** Available data follows **

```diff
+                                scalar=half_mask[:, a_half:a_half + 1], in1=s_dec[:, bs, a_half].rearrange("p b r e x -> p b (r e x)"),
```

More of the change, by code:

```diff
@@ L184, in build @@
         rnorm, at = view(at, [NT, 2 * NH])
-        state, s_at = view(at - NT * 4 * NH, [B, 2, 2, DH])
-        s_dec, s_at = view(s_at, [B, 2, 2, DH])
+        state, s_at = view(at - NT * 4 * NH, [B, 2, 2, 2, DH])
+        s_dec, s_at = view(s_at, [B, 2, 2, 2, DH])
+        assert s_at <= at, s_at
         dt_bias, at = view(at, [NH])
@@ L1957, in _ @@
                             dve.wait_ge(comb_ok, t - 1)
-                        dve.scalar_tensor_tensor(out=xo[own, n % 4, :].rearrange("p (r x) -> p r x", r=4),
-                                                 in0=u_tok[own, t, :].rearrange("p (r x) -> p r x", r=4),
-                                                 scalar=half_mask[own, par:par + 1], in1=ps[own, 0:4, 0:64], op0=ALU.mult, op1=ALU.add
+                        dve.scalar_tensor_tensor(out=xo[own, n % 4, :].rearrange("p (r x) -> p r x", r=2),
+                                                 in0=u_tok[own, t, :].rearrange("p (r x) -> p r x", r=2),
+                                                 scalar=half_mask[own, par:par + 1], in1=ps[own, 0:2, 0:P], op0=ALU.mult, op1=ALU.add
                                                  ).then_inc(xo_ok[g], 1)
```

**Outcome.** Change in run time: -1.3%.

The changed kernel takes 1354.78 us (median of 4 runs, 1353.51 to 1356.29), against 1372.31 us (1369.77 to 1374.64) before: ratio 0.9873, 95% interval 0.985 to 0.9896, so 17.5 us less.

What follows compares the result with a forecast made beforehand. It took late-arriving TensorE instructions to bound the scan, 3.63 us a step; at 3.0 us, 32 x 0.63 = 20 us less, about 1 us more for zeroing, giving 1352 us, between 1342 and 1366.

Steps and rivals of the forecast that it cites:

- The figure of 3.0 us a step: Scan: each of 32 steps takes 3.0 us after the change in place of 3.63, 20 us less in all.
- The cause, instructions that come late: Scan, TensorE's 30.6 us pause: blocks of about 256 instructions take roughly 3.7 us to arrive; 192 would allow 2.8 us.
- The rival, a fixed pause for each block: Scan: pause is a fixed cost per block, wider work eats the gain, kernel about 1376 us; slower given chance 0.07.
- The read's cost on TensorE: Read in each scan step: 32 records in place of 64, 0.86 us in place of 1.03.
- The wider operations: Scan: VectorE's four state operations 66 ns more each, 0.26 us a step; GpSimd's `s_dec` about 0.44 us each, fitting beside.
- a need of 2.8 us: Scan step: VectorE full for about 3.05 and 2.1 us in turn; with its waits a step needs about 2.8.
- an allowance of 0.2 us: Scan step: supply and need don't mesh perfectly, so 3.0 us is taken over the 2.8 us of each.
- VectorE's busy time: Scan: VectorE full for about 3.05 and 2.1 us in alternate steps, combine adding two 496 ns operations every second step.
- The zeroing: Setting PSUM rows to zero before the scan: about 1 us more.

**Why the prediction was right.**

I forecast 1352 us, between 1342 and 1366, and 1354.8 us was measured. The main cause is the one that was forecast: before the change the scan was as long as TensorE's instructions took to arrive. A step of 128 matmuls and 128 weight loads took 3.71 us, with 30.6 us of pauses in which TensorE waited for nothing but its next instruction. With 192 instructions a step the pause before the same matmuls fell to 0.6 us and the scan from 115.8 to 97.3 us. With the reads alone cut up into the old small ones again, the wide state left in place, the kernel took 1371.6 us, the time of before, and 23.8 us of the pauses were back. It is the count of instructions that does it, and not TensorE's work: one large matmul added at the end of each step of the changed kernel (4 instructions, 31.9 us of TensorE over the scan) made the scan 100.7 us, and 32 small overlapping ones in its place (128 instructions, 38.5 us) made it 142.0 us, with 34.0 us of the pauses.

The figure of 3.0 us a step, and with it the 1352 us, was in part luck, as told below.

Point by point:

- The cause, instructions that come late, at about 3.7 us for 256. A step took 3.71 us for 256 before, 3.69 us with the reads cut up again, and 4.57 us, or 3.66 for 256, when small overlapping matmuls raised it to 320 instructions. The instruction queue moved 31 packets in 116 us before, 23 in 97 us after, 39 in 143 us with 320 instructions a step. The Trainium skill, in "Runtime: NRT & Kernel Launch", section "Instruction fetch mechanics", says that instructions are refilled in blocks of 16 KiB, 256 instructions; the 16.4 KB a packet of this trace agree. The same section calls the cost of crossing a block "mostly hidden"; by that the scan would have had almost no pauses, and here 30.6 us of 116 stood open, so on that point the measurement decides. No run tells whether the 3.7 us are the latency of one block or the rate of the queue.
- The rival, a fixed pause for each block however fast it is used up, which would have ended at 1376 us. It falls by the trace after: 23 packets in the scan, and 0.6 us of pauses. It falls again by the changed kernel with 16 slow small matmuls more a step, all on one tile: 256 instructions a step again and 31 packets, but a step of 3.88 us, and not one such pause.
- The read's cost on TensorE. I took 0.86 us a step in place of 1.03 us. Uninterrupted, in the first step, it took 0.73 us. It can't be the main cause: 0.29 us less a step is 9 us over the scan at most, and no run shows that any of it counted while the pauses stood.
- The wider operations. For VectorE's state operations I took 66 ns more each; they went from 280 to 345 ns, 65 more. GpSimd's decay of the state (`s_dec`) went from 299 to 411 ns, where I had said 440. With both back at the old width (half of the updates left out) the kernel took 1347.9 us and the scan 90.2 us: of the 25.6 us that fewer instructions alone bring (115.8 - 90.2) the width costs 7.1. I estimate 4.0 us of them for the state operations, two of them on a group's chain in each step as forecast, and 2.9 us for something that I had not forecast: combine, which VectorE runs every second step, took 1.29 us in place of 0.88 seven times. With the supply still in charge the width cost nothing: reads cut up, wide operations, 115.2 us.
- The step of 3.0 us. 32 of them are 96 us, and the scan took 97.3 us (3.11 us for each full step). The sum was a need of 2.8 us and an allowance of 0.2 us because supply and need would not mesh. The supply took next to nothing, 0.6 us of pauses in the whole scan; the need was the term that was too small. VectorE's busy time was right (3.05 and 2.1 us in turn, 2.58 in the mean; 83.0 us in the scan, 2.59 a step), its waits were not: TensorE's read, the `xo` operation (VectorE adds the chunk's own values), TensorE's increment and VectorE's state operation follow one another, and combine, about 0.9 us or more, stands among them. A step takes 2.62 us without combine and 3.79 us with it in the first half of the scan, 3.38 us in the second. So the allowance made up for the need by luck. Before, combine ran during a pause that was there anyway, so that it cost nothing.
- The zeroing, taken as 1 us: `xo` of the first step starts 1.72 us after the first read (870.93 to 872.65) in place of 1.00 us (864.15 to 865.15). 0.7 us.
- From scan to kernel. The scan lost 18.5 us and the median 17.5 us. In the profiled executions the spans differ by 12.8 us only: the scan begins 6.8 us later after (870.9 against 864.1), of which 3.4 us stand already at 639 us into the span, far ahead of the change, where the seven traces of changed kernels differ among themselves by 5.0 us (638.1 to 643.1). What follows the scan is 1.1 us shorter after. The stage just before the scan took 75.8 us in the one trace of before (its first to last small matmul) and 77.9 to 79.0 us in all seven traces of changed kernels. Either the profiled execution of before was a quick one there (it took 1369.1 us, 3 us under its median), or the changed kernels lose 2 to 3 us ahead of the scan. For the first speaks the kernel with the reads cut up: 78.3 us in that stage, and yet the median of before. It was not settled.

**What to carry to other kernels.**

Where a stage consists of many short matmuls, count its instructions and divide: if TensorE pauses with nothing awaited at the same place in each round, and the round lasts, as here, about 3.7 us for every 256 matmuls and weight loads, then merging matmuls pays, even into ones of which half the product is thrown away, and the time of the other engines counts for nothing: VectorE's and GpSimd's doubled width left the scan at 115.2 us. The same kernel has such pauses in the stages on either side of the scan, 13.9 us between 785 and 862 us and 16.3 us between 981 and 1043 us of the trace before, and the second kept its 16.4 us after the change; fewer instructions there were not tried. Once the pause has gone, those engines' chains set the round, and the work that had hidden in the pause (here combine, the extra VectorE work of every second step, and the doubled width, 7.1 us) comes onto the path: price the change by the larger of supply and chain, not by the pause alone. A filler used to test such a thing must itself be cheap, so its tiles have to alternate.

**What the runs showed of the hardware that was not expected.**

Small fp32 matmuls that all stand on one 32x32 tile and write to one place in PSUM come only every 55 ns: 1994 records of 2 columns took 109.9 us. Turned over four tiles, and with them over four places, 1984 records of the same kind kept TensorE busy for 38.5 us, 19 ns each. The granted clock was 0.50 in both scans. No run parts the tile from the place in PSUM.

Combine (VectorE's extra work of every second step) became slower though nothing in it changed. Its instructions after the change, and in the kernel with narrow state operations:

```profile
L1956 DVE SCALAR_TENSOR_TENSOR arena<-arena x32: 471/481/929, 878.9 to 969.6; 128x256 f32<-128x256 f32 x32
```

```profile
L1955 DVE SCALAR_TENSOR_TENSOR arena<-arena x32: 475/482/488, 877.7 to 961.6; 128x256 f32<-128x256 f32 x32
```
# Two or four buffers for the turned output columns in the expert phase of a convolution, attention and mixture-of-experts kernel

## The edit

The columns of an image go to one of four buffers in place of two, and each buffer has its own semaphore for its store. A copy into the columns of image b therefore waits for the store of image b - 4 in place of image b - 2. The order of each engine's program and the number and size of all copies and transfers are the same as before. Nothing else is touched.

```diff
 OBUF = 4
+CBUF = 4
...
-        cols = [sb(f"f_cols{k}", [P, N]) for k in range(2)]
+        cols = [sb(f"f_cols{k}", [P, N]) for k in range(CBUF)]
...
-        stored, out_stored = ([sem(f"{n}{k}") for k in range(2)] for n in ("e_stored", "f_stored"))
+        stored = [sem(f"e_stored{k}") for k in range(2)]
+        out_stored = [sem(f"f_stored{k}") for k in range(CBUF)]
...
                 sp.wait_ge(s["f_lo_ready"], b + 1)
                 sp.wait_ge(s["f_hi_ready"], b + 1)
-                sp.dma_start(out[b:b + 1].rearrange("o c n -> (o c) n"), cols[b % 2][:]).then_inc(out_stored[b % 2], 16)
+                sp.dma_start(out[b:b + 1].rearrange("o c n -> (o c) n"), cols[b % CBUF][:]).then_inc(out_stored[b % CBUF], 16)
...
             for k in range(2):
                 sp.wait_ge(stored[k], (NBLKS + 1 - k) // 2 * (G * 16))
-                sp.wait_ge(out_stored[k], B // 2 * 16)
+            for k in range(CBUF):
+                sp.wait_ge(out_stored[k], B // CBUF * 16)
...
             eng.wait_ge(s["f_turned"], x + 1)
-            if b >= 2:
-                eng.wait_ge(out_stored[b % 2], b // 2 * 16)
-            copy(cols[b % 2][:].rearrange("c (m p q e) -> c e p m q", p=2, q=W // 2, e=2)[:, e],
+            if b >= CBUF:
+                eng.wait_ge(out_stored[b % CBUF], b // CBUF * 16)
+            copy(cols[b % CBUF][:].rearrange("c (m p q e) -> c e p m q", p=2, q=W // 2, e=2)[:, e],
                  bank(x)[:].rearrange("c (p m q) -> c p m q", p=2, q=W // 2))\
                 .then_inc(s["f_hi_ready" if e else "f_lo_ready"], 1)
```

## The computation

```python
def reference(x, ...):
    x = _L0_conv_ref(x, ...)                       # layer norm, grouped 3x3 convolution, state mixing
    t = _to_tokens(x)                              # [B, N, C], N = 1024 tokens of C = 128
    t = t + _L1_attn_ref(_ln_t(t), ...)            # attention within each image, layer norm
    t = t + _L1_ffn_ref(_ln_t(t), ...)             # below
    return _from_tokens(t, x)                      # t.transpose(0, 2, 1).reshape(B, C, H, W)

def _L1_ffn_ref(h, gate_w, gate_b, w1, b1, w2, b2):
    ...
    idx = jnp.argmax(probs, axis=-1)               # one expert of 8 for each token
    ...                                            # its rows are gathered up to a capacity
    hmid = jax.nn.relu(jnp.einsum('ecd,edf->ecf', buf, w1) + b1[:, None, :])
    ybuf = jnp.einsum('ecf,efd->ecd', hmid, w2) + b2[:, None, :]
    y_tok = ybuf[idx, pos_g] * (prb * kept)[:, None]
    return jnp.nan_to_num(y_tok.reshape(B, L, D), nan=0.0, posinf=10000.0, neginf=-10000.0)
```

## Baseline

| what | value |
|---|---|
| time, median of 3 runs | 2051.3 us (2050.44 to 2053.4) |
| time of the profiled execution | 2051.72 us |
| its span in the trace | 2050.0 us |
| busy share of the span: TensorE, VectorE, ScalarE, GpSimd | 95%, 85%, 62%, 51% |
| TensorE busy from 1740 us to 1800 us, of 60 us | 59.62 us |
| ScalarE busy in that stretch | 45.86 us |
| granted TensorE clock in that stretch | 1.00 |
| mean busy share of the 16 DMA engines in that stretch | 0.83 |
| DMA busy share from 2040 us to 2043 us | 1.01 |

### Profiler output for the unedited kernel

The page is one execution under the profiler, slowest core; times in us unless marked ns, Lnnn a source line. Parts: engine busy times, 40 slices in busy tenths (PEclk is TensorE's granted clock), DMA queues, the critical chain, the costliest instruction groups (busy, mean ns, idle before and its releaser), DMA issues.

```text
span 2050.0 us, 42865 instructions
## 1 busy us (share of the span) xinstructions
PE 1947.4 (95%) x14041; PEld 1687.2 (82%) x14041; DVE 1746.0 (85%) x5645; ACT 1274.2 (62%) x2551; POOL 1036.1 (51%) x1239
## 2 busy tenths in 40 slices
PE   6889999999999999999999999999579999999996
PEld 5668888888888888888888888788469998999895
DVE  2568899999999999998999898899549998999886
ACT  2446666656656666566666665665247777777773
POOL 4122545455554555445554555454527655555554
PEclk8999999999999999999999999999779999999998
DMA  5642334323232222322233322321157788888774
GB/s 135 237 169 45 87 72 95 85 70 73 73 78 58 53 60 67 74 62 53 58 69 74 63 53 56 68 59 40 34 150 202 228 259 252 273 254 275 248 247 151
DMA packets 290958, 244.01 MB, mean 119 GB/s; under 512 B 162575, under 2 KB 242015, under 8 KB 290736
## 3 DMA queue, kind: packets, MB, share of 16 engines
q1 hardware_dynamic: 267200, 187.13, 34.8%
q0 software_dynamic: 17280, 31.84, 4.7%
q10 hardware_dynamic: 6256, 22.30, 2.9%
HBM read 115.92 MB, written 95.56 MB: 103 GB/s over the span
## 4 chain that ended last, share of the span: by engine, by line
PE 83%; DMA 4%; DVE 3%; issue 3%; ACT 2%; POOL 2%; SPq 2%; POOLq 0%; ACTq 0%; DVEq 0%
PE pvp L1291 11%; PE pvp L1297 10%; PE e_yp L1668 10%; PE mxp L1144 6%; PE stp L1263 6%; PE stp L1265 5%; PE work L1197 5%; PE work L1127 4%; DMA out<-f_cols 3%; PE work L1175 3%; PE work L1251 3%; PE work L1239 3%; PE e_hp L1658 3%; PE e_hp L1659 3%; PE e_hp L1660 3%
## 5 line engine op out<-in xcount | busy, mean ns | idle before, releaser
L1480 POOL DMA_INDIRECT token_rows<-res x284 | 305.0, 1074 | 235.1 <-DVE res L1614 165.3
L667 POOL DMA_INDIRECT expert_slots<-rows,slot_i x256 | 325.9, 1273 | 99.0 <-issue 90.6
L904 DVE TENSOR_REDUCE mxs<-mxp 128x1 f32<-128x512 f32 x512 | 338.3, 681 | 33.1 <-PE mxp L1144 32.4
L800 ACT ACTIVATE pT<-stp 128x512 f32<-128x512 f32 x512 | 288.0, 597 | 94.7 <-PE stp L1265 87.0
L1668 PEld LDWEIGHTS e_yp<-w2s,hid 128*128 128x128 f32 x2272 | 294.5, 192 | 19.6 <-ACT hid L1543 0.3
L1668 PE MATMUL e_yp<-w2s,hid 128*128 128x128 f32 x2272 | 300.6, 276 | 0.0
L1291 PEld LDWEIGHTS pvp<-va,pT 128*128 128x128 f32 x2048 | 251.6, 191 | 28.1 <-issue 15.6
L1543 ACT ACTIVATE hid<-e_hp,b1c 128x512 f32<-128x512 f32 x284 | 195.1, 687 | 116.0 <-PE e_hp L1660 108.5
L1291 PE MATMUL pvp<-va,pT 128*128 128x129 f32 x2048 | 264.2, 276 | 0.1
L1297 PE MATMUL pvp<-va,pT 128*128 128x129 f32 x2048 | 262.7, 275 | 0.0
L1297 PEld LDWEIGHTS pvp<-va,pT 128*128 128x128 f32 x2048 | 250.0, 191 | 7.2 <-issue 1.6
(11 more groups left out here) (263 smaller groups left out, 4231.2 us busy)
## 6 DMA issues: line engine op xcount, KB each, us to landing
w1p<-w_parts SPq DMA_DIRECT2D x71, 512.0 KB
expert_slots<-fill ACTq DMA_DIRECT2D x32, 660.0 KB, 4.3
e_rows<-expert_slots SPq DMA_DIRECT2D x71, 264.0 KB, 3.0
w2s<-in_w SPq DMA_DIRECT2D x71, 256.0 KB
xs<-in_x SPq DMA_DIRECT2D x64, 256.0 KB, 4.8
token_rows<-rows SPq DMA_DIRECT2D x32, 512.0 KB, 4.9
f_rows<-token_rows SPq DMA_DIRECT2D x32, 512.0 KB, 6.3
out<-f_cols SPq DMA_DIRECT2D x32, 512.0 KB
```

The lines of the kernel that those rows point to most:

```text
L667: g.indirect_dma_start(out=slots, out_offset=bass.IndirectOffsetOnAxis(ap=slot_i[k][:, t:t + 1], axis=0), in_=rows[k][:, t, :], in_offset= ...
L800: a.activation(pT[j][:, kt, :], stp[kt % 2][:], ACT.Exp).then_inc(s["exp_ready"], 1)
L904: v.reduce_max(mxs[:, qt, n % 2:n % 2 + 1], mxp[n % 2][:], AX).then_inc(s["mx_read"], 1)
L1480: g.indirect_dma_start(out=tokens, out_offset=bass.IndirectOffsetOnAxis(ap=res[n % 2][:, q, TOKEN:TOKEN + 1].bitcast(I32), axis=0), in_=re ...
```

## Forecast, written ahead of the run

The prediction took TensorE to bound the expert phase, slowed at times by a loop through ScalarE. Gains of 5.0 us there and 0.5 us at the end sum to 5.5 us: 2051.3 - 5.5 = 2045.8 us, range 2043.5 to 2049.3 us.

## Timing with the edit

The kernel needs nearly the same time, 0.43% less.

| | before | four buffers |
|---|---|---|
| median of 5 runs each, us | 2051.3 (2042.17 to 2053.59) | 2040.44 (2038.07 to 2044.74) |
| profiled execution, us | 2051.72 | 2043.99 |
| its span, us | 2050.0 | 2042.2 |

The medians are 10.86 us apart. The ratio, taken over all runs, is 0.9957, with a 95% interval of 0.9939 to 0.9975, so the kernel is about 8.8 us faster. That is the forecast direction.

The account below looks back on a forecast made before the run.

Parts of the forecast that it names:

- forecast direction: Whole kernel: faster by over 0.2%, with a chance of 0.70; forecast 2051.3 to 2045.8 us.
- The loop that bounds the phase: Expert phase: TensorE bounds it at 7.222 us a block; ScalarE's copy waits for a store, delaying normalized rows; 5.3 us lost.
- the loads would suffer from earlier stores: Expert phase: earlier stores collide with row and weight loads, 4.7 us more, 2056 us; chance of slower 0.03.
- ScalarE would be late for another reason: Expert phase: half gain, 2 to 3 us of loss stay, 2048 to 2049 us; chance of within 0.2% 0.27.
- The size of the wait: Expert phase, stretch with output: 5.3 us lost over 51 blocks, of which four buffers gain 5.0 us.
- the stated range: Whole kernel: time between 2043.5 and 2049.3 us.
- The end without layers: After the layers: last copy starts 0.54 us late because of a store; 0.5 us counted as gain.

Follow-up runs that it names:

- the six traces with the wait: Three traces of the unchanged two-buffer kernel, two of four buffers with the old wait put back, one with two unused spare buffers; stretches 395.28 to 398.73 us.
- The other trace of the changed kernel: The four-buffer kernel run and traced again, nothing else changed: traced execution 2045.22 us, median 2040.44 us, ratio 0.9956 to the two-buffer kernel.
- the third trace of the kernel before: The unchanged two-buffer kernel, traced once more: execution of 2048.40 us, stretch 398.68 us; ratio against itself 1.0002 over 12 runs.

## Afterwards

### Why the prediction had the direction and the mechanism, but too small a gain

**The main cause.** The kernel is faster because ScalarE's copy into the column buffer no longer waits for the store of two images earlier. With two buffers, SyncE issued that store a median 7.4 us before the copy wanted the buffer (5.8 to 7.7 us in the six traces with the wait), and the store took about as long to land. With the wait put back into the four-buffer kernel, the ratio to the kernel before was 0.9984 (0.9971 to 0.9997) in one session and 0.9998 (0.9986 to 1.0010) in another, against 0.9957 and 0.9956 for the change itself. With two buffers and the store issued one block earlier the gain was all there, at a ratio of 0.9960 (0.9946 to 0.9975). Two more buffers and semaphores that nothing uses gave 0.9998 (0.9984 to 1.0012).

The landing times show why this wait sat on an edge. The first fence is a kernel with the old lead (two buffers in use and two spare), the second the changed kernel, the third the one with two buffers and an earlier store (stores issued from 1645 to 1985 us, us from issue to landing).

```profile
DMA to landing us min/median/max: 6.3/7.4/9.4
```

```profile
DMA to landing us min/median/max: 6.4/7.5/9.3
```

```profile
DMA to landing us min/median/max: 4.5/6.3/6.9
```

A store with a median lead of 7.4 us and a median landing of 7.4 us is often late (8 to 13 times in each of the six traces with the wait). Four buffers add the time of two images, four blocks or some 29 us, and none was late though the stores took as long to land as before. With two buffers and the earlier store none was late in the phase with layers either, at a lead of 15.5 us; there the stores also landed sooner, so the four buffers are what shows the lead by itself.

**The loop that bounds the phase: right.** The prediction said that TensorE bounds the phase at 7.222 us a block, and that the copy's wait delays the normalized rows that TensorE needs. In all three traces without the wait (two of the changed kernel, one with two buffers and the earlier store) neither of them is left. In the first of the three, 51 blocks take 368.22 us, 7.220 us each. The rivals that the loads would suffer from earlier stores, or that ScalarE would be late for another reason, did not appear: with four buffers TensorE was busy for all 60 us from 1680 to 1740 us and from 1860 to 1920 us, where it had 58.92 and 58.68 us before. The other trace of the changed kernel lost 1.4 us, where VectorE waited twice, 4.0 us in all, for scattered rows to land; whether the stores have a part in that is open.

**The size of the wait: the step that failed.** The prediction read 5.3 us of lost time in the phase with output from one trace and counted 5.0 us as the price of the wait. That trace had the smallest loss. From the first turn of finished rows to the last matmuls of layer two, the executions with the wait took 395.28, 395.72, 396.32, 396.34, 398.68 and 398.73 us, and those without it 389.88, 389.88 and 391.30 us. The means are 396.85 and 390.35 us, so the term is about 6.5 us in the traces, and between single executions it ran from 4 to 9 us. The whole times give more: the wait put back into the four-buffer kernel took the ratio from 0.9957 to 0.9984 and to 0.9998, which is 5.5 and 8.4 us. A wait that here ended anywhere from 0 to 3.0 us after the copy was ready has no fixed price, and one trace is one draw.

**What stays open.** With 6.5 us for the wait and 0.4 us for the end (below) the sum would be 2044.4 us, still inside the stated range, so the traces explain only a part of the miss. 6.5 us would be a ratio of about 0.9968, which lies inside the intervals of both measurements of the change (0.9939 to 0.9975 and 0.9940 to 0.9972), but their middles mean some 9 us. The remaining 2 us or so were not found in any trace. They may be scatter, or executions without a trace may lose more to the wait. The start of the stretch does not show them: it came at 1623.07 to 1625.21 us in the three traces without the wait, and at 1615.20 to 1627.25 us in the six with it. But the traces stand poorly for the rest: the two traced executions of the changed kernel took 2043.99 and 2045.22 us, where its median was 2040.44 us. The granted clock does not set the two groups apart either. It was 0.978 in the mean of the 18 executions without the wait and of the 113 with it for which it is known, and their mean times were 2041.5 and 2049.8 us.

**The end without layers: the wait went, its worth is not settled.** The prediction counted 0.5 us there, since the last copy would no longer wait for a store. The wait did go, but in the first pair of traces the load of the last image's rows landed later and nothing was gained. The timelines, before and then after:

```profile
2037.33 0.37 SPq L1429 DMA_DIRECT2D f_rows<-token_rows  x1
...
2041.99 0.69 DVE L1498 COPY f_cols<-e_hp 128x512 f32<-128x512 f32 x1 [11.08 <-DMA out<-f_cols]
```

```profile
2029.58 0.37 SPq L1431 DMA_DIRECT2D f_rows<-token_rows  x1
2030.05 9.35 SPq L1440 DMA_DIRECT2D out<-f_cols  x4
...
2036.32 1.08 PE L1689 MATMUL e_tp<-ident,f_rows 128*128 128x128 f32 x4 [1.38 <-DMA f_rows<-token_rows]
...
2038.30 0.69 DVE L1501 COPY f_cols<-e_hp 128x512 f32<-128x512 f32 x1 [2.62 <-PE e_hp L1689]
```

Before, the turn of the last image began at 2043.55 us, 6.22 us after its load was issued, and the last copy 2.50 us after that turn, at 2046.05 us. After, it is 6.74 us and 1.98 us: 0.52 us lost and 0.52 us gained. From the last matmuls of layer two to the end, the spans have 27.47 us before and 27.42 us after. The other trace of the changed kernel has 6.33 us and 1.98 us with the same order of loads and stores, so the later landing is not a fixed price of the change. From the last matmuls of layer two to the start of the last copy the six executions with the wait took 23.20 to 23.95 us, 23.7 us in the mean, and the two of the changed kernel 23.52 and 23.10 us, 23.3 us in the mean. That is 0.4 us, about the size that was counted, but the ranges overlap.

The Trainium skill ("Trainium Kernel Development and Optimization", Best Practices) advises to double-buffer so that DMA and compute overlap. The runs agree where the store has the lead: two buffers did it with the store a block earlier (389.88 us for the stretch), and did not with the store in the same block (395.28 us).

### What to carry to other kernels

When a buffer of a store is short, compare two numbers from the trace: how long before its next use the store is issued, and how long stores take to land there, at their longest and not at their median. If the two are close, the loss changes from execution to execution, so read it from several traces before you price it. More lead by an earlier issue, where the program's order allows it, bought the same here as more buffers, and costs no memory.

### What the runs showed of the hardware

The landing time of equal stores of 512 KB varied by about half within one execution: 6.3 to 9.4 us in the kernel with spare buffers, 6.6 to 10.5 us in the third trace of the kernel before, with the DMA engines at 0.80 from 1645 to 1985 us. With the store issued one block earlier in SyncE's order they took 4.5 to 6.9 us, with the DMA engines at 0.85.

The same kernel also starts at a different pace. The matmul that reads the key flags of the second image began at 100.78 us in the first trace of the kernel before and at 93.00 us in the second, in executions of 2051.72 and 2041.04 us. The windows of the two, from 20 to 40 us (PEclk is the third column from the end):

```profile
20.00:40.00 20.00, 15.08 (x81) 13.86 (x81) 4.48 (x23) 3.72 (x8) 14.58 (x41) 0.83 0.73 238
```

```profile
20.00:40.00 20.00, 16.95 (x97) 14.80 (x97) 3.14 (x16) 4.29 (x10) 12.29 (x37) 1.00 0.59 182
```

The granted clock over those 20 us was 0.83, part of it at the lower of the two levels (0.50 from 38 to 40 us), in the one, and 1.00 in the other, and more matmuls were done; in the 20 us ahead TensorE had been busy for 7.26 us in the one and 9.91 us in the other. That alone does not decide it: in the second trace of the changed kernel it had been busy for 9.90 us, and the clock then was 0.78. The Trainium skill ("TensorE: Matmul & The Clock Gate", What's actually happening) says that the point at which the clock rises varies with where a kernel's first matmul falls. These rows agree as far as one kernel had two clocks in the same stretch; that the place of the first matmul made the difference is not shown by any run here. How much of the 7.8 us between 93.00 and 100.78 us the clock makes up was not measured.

** End of Available data **

Instructions for the task:
In the listing above, find the line containing "- From scan" and the line containing "to other kernels.**", then quote both, plus every line between them, exactly as written.

Solution for this exercise:
- From scan to kernel. The scan lost 18.5 us and the median 17.5 us. In the profiled executions the spans differ by 12.8 us only: the scan begins 6.8 us later after (870.9 against 864.1), of which 3.4 us stand already at 639 us into the span, far ahead of the change, where the seven traces of changed kernels differ among themselves by 5.0 us (638.1 to 643.1). What follows the scan is 1.1 us shorter after. The stage just before the scan took 75.8 us in the one trace of before (its first to last small matmul) and 77.9 to 79.0 us in all seven traces of changed kernels. Either the profiled execution of before was a quick one there (it took 1369.1 us, 3 us under its median), or the changed kernels lose 2 to 3 us ahead of the scan. For the first speaks the kernel with the reads cut up: 78.3 us in that stage, and yet the median of before. It was not settled.

**What to carry to other kernels.**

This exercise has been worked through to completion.